= 1929 Edmonton municipal election =

Municipal election in Alberta, Canada

The 1929 municipal election was held December 9, 1929 to elect a mayor and five aldermen to sit on Edmonton City Council and four trustees to sit on the public school board, while four trustees were acclaimed to the separate school board). In the election's only plebiscite, voters didn't endorse the extension of the half day Wednesday shopping holiday by the required two-thirds majority.

City council consisted of the mayor and ten aldermen, but five of the aldermanic positions were already filled: James Collisson, Alfred Farmilo, James Findlay, Charles Gibbs, and Frederick Keillor (SS) were all elected to two-year terms in 1928 and were still in office.

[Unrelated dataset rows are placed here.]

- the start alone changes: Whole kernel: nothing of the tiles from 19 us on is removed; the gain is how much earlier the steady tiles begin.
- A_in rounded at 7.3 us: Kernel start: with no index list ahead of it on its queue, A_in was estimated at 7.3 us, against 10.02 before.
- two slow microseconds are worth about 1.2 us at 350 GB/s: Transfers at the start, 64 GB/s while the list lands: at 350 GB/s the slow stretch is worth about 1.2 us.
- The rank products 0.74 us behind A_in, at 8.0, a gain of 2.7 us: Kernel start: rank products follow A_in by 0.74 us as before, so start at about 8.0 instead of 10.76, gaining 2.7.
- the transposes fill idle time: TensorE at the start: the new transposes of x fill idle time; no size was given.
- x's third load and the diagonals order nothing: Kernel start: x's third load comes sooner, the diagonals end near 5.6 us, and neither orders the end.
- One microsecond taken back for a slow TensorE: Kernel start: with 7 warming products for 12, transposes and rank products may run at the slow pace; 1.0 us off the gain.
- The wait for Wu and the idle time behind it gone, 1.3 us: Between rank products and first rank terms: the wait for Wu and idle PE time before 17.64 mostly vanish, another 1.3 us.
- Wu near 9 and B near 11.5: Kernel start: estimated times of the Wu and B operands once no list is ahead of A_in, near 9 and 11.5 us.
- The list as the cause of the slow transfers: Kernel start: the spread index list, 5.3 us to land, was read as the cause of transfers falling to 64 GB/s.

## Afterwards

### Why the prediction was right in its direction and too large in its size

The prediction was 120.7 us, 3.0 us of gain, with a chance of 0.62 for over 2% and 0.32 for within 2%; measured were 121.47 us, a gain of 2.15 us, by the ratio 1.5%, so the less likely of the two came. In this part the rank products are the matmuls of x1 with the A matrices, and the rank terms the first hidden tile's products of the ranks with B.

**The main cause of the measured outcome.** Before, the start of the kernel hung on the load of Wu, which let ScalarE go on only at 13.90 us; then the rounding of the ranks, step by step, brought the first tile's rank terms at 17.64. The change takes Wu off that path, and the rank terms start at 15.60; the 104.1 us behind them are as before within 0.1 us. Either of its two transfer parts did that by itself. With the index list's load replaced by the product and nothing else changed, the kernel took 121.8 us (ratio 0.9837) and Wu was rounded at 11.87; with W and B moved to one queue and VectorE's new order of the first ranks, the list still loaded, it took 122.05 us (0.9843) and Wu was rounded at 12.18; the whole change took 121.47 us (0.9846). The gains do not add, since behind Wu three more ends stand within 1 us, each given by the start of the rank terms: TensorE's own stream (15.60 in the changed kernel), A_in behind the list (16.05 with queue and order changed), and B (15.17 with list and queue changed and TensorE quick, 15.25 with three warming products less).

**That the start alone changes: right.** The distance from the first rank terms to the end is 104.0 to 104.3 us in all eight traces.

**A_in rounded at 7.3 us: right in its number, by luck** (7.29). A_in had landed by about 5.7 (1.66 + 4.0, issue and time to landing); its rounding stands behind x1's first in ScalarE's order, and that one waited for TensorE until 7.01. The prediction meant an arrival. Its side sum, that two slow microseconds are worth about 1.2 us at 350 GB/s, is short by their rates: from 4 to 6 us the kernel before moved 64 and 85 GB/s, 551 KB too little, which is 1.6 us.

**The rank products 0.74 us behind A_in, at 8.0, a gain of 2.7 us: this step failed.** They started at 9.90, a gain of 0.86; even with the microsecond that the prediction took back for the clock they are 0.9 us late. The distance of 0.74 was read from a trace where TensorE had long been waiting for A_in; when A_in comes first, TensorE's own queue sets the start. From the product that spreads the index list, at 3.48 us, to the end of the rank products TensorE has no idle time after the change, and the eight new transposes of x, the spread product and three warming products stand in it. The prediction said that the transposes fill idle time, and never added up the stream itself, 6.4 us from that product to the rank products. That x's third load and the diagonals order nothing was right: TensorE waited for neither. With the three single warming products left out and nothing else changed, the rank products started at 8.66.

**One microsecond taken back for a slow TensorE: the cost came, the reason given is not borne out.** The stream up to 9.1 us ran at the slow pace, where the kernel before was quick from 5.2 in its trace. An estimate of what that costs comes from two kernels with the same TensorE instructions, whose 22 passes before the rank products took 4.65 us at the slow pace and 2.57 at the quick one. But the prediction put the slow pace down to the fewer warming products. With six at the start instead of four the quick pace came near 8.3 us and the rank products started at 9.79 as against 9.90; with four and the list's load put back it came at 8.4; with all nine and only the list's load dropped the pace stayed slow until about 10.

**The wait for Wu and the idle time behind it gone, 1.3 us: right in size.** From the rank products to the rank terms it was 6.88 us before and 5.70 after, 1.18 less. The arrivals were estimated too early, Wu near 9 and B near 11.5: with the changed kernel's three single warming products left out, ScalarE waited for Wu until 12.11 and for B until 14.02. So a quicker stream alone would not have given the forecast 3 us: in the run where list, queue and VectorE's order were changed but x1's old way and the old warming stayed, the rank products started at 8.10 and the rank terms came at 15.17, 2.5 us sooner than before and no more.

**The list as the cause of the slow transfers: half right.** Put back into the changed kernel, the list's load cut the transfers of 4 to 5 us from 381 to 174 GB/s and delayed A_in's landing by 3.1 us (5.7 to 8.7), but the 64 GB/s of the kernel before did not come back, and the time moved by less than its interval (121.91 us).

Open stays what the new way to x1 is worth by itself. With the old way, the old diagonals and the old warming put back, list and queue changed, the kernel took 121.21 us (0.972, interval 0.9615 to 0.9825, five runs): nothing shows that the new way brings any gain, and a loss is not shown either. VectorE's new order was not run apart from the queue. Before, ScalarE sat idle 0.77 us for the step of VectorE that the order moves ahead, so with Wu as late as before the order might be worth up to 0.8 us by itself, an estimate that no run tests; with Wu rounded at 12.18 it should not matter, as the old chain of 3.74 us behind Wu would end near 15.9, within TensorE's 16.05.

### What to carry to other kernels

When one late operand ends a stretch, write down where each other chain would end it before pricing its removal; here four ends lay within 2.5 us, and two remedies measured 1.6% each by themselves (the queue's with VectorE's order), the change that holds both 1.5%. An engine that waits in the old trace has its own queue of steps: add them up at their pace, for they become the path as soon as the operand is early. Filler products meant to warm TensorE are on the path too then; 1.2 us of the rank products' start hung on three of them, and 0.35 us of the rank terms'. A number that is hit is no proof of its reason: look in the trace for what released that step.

The public school board consisted of seven seven trustees, but four of the positions were already filled: Samuel Barnes, Thyrza Bishop, and Frederick Casselman had all been elected to two-year terms in 1928 and were still in office. The same was true on the separate board, where Robert Adrien Crowe (SS), J O Pilon, and W B Trainor were continuing.

==Electoral system==
The mayor was elected through First-past-the-post voting. First past the post does not require that the successful candidate takes a majority of the votes, as the Instant-runoff voting system previously used had, but in this election the successful candidate did in fact receive a majority of the votes cast.

The aldermanic race, where five seats were being filled, was conducted using Plurality block voting and each voter could cast up to five votes. The successful candidates received a total of approximately 39,000 votes of the 76,000 voters cast by the 41,000 voters. The vote tally received by the successful candidates might have been cast by less than 9,000 of the 41,000 eligible voters.

==Voter turnout==

There were 18,549 ballots cast out of 40,993 eligible voters, for a voter turnout of 45.2%.

A total of about 76,000 votes were cast in the aldermanic race due to the use of Plurality block voting.

==Results==

- bold or indicates elected
- italics indicate incumbent
- "SS", where data is available, indicates representative for Edmonton's South Side, with a minimum South Side representation instituted after the city of Strathcona, south of the North Saskatchewan River, amalgamated into Edmonton on February 1, 1912.

===Mayor===

| Party |  | Candidate | Votes | % |
|---|---|---|---|---|
|  | Civic Government Association | James McCrie Douglas | 9,754 | 53.06% |
|  | Labour | James East | 6,898 | 37.52% |
|  | Independent | Gerald Pelton | 1,602 | 8.71% |
|  | Independent | William Gunn | 130 | 0.71% |

===Aldermen===

| Party |  | Candidate | Votes |  | Elected |
|  | Civic Government Association | Ralph Bellamy | 8,542 |  | Green tick |
|  | Civic Government Association | Arthur Gainer | 7,979 |  | Green tick |
|  | Civic Government Association | Herbert Baker | 7,681 |  | Green tick |
|  | Labour | Dan Knott | 7,419 |  | Green tick |
|  | Labour | Rice Sheppard | 7,032 | SS | Green tick |
|  | Civic Government Association | Thomas Shaftoe Thompson | 6,643 |
|  | Labour | Edward James Thompson | 5,612 |
|  | Labour | George Latham | 5,482 |
|  | Independent | Hugh MacDonald | 5,287 |
|  | Labour | James Herlihy | 4,834 | SS |
|  | Independent | Joseph Clarke | 4,139 |
|  | Independent | Joseph Adair | 3,670 |
|  | Communist | Jan Lakeman | 1,283 |
|  | Communist | Herbert John Pallot | 590 |
|  | Independent | Wilfred Rose | 418 |

===Public school trustees===

| Party |  | Candidate | Votes |  | Elected |
|  | Civic Government Association | Albert Ottewell | 9,779 | SS | Green tick |
|  | Civic Government Association | Arthur Cushing | 8,742 |  | Green tick |
|  | Labour | Frank Crang | 8,321 | SS | Green tick |
|  | Civic Government Association | Shurburne Tupper Bigelow | 7,900 |  | Green tick |
|  | Civic Government Association | Robert Muir | 7,860 |
|  | Labour | Thomas John Johnston | 7,124 |
|  | Labour | Sophie N. Bell | 6,788 |
|  | Labour | Sidney Bowcott | 4,744 |

===Separate (Catholic) school trustees===

Charles Gariepy, Thomas Magee, A J Ryan and J Tansey (SS) were acclaimed to the separate school board.

===Wednesday Holiday Plebiscite===

This plebiscite items required a minimum two-thirds "Yes" majority to bring about action, and in the vote the Yes side did not reach that mark.

In favour of having Wednesday half-holiday extended to cover all the year except the month of December?